His thumb finally made contact, the lightest brush against her cheekbone. "Then I'm going to kiss you, Catherine. And I'm afraid I might not be able to stop at just a kiss."

The sensible thing would be to step back. To send him away. To preserve what remained of her reputation and her sanity. But Catherine had been sensible her whole life, and where had it gotten her? Nearly betrothed to a butterfly collector, running through storms, sharing rooms with strangers.

"I don't want you to stop," she breathed.

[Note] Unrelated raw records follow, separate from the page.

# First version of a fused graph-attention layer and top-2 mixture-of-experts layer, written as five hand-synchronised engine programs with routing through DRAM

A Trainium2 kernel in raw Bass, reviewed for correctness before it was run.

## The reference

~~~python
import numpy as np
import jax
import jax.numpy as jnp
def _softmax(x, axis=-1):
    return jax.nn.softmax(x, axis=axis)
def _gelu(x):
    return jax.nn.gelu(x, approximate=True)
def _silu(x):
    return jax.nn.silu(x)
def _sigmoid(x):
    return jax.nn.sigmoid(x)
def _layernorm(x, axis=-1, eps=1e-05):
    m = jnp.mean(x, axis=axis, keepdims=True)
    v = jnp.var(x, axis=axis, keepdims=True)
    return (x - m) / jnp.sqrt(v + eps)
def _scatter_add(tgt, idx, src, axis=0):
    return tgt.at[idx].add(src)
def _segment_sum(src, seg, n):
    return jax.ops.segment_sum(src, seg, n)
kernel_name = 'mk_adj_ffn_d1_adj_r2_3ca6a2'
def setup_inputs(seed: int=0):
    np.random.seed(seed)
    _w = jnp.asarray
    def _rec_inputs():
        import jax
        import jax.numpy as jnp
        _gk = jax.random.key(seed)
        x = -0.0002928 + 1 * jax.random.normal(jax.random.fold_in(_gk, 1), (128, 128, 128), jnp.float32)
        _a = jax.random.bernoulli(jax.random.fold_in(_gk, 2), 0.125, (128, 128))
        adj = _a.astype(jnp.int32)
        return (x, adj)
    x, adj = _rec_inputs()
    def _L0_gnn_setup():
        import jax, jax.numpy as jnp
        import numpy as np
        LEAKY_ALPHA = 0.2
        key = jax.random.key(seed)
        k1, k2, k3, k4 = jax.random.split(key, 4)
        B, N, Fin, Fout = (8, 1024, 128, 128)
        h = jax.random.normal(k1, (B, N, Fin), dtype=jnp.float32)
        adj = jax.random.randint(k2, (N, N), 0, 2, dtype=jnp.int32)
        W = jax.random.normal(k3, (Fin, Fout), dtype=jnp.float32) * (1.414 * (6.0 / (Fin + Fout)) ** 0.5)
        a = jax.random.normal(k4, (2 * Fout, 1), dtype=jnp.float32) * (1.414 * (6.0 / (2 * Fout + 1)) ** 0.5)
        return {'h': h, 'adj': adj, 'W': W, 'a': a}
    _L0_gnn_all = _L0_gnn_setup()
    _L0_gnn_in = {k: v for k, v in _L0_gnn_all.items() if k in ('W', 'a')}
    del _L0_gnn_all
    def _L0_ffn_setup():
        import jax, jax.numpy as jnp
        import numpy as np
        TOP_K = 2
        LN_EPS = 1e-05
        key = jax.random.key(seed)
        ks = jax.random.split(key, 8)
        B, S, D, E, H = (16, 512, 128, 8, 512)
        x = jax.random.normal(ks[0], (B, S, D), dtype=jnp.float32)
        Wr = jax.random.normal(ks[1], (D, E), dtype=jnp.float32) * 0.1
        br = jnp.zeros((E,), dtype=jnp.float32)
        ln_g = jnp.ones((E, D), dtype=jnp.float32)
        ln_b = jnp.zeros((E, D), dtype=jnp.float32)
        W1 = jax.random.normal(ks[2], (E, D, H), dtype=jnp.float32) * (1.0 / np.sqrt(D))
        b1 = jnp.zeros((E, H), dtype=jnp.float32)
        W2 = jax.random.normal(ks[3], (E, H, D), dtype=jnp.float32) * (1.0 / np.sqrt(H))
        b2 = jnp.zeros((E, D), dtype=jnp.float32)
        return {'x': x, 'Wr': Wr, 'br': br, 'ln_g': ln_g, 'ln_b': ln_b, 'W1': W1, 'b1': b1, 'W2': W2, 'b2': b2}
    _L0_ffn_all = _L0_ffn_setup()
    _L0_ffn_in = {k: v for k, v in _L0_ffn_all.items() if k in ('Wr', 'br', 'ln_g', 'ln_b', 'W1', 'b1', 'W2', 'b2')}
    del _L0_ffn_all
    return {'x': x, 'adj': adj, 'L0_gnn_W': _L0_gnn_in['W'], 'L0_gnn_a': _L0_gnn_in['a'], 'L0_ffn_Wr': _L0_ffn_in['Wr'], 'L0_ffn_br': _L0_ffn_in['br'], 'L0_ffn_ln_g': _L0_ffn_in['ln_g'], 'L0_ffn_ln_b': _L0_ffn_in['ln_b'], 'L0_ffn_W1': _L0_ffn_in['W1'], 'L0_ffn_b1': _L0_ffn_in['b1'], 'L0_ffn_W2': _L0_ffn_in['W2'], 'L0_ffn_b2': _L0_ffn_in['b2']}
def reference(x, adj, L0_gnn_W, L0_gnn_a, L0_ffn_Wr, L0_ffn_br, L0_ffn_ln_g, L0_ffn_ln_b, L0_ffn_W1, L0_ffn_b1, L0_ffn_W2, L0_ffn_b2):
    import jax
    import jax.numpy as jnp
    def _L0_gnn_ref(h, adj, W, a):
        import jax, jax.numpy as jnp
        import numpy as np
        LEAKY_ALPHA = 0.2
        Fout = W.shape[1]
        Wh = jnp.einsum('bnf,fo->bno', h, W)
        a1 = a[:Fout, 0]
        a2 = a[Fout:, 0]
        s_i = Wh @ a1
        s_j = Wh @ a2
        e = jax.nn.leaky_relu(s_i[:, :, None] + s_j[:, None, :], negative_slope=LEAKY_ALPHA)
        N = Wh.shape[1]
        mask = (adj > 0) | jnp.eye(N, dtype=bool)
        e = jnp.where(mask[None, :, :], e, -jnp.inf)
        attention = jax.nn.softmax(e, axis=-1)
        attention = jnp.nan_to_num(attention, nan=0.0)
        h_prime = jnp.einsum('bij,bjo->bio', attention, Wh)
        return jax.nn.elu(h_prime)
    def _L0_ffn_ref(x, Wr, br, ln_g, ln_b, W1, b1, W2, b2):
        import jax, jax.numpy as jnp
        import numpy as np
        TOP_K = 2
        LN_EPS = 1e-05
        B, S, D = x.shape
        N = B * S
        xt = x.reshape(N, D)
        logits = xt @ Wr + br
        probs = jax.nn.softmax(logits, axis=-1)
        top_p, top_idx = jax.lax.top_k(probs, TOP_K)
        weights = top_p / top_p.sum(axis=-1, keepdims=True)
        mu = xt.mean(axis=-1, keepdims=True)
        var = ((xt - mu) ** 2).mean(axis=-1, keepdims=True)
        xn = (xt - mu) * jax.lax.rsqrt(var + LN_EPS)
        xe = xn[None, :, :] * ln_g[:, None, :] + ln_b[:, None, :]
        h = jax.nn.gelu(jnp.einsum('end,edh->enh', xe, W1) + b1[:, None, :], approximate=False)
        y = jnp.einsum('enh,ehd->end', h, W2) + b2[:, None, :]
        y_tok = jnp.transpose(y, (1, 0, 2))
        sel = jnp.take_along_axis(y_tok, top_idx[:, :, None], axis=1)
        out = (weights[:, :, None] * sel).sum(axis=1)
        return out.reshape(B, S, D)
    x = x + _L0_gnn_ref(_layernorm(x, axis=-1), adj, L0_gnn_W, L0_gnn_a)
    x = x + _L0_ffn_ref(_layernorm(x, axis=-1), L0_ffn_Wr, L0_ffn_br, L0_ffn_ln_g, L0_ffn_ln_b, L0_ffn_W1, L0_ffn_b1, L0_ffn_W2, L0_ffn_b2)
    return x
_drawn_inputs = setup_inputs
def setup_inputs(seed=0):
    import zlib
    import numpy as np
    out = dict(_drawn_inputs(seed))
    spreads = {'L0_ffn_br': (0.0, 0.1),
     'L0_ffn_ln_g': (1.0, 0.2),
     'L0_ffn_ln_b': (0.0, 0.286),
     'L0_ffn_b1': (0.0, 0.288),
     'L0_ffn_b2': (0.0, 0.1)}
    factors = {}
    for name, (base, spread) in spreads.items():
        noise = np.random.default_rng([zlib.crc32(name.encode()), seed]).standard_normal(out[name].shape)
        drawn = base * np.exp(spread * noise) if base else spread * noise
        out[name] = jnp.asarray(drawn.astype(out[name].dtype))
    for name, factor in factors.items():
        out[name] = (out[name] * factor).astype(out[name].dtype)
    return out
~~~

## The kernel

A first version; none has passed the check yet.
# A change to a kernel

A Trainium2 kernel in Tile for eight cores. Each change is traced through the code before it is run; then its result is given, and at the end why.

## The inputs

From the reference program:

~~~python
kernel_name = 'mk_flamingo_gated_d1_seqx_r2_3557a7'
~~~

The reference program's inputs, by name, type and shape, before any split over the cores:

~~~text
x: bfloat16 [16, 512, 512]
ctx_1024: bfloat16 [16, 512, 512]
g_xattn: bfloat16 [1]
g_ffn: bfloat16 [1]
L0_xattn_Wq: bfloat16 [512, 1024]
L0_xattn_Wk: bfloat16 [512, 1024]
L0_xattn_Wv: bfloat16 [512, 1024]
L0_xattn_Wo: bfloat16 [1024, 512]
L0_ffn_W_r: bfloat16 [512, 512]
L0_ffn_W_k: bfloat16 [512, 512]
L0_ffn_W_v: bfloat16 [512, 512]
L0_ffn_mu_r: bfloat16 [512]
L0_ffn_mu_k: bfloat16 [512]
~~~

His eyes darkened, and she saw him struggle for control. "You need to be very sure. Because once we cross this line..."

"We've already crossed every other line tonight. What's one more?"

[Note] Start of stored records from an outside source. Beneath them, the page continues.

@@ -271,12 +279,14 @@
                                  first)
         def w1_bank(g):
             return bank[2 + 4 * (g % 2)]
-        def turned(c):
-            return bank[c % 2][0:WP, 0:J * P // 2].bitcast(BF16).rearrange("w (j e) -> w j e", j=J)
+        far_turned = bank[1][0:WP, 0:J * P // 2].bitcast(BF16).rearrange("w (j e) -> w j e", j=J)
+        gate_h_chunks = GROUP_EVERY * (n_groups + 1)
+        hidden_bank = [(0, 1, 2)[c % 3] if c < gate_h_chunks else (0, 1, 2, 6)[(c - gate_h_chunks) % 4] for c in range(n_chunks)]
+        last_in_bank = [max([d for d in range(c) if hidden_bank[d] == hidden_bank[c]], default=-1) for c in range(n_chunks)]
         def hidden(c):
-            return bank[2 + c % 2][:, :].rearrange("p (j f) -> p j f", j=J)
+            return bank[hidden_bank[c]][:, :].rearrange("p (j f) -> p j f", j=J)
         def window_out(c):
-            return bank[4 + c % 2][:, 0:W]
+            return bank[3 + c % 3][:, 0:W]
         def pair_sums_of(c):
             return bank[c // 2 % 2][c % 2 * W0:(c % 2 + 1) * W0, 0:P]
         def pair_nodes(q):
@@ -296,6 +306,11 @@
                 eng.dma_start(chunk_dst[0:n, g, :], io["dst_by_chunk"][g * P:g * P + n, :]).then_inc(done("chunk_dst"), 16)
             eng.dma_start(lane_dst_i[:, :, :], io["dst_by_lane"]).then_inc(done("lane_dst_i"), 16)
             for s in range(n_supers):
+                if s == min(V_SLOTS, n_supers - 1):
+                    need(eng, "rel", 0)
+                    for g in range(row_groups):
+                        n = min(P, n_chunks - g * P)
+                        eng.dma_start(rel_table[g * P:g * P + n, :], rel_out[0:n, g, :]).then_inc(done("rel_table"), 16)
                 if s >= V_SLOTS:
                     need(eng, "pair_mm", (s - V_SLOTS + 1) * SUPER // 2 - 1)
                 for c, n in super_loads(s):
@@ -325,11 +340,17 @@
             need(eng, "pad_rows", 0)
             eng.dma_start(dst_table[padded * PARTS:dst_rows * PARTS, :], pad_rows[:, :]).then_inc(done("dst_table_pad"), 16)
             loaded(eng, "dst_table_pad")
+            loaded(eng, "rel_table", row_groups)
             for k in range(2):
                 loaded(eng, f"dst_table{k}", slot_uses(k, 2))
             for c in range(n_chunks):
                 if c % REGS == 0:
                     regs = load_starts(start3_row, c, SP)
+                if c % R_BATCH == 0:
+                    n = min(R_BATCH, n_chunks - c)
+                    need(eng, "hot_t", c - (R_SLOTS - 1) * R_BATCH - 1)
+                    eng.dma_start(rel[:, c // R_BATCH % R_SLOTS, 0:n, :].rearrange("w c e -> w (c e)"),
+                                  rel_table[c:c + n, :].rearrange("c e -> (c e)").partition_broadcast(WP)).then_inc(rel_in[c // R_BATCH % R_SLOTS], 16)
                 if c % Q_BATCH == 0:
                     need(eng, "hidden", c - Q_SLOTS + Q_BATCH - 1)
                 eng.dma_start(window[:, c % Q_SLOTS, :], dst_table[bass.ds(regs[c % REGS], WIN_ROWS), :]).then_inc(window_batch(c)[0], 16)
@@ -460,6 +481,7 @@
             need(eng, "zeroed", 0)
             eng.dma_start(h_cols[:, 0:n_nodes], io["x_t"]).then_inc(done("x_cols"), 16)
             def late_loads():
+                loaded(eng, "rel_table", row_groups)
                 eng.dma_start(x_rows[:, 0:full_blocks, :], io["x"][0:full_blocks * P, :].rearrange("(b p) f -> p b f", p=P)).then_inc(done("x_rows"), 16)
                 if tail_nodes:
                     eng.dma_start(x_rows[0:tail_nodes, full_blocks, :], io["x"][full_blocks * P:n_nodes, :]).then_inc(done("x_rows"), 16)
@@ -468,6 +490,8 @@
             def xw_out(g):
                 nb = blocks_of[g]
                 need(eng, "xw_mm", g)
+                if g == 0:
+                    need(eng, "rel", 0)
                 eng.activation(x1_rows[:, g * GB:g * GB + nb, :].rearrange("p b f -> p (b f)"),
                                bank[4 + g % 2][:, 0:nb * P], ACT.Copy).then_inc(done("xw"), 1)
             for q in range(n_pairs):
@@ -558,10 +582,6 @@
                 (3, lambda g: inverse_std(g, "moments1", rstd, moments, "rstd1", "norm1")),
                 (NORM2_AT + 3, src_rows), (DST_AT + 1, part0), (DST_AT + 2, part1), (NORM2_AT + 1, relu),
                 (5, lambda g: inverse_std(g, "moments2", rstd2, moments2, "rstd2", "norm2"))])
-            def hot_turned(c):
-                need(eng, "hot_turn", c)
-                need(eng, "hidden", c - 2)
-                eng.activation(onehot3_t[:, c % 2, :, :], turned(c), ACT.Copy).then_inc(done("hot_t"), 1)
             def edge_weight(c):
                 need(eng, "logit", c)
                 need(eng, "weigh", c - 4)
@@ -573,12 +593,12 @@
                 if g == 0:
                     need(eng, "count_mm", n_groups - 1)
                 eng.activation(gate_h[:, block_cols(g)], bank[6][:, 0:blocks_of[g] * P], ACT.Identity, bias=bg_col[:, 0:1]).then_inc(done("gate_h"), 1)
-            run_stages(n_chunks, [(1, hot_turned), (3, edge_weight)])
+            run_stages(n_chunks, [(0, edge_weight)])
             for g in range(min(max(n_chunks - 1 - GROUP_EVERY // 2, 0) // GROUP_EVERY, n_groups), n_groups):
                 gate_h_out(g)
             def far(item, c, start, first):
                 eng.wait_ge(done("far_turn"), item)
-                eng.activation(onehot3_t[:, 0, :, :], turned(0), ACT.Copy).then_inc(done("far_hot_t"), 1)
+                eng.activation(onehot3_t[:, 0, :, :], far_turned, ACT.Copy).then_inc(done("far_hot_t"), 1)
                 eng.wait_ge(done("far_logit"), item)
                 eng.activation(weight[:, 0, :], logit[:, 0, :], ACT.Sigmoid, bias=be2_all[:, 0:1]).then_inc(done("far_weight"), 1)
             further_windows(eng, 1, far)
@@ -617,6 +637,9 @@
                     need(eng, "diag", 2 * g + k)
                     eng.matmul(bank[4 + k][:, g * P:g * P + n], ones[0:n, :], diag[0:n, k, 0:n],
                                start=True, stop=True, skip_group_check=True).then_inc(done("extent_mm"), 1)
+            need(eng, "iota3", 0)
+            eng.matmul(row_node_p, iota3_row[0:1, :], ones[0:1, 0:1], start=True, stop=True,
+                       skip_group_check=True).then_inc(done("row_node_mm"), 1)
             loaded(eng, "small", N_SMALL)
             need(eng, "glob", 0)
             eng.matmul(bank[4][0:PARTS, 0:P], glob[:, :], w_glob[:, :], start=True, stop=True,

"Catherine." Her name was a warning, a plea.

She made the decision for both of them, rising on her toes to press her lips to his.

For a moment, he was perfectly still, as if she'd shocked him. Then his control shattered. His arms came around her, pulling her against him as he deepened the kiss. It was nothing like the chaste pecks she'd received from suitors; this was fire and demand and a hunger that matched her own.

His hands tangled in her hair, angling her head to better plunder her mouth. She gasped, and he took advantage, his tongue sliding against hers in a way that made her knees weak. She clung to him, fingers gripping his waistcoat, trying to anchor herself against the tide of sensation.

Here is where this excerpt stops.